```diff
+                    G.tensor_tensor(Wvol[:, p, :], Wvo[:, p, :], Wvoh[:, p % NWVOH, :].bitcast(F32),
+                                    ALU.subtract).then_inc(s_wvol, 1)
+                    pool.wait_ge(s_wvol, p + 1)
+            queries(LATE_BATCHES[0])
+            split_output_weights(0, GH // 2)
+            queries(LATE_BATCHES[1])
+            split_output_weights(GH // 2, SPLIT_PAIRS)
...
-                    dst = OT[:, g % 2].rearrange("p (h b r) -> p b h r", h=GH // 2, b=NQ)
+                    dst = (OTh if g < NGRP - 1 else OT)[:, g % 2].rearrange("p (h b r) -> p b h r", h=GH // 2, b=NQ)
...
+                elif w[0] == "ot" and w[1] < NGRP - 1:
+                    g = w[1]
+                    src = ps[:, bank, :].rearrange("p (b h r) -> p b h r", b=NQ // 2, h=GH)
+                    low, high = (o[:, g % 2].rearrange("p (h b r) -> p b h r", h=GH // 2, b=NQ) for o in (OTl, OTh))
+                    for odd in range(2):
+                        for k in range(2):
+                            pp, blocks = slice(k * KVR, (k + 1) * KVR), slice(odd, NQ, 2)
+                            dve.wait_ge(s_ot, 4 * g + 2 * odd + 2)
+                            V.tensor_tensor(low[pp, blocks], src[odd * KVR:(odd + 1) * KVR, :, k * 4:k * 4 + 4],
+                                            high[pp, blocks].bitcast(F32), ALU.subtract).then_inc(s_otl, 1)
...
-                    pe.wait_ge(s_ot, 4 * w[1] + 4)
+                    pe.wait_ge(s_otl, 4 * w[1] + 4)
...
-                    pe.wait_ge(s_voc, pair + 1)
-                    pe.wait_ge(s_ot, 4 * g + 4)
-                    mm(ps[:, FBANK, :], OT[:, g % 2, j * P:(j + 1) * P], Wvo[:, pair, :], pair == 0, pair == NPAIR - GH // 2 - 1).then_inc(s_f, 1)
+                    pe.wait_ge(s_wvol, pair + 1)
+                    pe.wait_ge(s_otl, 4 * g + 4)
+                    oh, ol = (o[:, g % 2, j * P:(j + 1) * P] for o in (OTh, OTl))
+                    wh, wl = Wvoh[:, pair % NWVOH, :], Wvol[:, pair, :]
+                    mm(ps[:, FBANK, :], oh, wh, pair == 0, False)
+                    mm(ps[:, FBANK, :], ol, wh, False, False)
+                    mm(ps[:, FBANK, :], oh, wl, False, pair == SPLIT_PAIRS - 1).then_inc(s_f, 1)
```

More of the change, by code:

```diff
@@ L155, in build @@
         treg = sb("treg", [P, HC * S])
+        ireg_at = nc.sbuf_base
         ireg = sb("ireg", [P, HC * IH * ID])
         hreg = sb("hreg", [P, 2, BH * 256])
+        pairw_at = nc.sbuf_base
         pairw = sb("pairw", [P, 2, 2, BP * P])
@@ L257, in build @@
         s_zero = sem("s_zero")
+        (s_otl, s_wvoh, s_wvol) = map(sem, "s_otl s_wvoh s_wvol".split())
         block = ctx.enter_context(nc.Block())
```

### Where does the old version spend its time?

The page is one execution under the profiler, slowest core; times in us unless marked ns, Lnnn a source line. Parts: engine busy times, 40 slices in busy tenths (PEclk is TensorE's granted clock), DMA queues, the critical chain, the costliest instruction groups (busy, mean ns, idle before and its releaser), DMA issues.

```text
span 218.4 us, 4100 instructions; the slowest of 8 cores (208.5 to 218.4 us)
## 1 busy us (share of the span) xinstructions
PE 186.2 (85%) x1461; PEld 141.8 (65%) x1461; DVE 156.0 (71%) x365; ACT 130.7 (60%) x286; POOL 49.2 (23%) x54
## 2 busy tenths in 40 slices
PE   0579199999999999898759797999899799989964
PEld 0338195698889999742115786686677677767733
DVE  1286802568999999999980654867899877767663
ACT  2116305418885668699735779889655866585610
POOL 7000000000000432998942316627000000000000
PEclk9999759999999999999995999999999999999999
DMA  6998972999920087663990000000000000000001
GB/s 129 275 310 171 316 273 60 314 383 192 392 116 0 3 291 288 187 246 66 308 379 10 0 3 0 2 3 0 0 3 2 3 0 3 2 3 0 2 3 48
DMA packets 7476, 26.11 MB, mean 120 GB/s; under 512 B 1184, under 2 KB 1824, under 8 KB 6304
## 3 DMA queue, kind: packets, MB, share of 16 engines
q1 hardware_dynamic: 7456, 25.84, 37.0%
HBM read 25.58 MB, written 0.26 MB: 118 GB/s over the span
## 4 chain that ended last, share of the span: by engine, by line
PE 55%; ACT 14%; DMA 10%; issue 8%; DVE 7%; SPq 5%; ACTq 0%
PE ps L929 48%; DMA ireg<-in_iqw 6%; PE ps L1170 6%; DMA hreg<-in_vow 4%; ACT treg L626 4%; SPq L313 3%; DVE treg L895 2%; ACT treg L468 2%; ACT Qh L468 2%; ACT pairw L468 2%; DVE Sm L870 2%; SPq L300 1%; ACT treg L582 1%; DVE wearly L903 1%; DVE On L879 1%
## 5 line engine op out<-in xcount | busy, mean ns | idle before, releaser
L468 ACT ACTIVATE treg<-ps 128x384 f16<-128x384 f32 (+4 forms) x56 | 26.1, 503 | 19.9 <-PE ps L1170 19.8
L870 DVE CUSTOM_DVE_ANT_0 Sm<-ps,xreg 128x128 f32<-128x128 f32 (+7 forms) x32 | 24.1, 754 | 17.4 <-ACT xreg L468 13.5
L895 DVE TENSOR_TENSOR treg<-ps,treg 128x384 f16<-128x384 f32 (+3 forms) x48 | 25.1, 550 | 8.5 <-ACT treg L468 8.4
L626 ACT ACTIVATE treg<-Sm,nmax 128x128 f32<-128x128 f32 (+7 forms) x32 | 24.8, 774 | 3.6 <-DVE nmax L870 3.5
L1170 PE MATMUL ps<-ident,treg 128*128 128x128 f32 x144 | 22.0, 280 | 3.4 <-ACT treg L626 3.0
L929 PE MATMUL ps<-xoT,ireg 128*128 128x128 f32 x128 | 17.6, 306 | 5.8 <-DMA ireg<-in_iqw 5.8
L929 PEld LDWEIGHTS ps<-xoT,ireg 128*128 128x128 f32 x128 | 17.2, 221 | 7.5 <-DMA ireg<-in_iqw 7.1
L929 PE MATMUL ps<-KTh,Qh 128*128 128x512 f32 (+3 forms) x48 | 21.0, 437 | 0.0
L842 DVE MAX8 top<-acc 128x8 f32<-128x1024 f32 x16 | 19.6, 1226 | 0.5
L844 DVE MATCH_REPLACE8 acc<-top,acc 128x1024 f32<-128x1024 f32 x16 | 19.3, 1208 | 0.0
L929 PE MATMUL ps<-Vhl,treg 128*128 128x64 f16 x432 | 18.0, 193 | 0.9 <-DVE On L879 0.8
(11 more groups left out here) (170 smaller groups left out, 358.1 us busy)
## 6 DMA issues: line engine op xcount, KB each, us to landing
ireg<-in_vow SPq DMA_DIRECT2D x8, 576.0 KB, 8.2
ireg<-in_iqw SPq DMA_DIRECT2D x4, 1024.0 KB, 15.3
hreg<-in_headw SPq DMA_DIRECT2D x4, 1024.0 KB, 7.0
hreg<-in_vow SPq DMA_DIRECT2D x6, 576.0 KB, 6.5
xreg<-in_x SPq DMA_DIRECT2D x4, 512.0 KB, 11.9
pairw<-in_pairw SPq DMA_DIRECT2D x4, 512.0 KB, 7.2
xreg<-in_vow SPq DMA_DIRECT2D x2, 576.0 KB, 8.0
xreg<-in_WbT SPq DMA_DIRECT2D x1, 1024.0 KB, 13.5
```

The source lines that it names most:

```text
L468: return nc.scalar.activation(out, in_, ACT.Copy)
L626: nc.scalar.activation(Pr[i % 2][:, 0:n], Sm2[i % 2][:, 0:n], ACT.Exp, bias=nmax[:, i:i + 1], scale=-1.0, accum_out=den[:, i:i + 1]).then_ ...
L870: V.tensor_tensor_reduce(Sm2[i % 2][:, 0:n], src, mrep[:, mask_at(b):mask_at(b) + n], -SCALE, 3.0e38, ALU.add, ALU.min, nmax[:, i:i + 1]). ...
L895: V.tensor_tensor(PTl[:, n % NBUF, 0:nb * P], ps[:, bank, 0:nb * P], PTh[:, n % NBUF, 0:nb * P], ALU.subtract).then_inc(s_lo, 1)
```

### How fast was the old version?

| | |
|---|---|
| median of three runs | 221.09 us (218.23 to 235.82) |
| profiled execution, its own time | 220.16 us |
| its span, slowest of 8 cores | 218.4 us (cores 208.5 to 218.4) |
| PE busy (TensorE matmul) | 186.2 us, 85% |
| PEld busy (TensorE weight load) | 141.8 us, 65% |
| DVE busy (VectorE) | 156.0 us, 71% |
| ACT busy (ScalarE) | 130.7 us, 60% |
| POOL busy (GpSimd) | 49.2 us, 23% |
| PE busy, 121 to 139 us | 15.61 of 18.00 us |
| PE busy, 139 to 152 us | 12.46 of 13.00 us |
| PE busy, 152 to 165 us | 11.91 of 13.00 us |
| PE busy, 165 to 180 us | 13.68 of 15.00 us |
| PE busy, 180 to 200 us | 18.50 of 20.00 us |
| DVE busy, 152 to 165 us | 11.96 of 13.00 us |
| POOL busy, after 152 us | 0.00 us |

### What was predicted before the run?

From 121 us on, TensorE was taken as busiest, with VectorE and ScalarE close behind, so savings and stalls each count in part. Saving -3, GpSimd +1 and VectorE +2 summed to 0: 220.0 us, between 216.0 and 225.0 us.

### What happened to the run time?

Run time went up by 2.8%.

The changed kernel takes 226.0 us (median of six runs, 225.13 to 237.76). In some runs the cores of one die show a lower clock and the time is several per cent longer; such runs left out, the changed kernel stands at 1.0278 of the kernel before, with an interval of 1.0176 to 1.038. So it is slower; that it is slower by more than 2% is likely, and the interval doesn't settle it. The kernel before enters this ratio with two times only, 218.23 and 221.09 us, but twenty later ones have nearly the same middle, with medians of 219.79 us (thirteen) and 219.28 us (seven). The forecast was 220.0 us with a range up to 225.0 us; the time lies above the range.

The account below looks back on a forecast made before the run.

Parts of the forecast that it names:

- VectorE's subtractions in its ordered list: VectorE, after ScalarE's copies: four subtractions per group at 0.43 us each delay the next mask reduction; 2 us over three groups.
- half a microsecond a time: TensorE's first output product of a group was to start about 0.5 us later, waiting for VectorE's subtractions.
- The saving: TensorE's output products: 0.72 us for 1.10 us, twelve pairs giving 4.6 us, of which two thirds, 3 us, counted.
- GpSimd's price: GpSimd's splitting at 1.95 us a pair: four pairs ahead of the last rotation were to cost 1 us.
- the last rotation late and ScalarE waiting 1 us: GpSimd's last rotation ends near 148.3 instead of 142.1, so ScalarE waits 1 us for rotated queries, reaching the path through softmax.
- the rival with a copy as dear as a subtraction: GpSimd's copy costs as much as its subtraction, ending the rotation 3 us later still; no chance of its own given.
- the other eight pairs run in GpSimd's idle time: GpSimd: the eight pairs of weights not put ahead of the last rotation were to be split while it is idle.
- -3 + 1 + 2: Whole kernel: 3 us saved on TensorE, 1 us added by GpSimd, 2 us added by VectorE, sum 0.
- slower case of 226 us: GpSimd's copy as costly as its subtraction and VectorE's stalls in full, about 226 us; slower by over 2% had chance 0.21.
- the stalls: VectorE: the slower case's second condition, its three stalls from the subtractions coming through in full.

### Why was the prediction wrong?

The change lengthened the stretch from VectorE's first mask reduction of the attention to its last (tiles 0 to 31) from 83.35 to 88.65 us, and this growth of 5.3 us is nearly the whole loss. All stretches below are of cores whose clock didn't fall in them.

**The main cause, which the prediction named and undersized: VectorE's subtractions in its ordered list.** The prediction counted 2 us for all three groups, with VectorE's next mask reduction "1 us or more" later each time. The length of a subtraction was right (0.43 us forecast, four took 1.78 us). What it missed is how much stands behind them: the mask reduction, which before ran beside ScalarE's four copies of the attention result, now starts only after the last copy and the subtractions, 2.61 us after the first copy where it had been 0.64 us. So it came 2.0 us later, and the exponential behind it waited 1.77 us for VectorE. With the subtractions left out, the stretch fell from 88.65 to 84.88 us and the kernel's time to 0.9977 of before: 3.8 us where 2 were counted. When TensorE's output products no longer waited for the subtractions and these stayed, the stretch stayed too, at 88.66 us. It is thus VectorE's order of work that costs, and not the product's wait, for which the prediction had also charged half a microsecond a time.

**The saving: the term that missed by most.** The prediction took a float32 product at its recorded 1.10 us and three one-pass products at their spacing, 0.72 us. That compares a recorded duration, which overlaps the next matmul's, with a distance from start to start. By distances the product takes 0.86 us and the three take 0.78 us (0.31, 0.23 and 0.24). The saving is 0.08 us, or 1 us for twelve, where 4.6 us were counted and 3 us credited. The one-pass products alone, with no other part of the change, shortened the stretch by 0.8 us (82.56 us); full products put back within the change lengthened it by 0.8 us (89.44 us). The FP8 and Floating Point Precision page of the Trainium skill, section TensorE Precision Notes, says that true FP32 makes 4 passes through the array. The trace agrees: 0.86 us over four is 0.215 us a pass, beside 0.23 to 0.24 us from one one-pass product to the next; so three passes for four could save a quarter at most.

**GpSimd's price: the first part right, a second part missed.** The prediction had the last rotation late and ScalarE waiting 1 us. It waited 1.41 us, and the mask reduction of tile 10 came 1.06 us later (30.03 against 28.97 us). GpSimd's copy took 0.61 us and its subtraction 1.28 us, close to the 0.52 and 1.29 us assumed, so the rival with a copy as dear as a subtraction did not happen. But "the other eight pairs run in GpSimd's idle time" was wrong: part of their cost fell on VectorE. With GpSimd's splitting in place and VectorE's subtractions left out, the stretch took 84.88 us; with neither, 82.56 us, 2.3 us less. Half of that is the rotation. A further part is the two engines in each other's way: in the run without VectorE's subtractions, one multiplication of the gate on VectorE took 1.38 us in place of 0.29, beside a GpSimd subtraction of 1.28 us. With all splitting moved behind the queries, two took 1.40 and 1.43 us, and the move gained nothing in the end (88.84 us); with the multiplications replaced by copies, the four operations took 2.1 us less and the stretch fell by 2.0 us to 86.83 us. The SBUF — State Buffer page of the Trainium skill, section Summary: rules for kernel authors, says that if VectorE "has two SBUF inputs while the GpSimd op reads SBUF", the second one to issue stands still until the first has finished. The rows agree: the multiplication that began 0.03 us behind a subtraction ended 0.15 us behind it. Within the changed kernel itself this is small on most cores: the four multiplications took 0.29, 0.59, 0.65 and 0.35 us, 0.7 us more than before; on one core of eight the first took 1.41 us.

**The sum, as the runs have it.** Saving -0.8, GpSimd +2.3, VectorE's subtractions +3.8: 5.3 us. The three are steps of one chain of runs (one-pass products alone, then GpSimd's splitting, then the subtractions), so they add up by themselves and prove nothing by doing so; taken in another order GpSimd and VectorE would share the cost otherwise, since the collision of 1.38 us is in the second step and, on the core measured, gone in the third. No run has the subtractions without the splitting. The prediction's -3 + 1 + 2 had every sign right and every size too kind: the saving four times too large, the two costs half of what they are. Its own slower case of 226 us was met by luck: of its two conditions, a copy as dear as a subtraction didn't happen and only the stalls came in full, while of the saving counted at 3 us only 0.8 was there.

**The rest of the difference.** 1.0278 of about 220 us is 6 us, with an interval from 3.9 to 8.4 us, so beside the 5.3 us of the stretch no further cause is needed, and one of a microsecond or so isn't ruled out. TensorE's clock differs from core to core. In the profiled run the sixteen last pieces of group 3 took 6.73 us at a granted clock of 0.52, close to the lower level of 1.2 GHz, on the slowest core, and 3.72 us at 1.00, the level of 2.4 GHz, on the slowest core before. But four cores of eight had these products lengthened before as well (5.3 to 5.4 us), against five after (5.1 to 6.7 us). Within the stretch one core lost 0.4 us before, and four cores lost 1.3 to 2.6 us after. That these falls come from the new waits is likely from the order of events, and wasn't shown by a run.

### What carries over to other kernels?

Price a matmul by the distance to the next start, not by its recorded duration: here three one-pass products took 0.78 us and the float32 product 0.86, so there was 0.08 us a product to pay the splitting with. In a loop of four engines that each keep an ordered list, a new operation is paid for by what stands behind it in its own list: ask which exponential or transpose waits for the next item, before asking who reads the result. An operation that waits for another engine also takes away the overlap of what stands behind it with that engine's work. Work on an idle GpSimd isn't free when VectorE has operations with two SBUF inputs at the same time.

────────────────────

• **About this exercise**: Go through the entries and copy every line with "high".

• **Problem solution**:
+                    low, high = (o[:, g % 2].rearrange("p (h b r) -> p b h r", h=GH // 2, b=NQ) for o in (OTl, OTh))
+                                            high[pp, blocks].bitcast(F32), ALU.subtract).then_inc(s_otl, 1)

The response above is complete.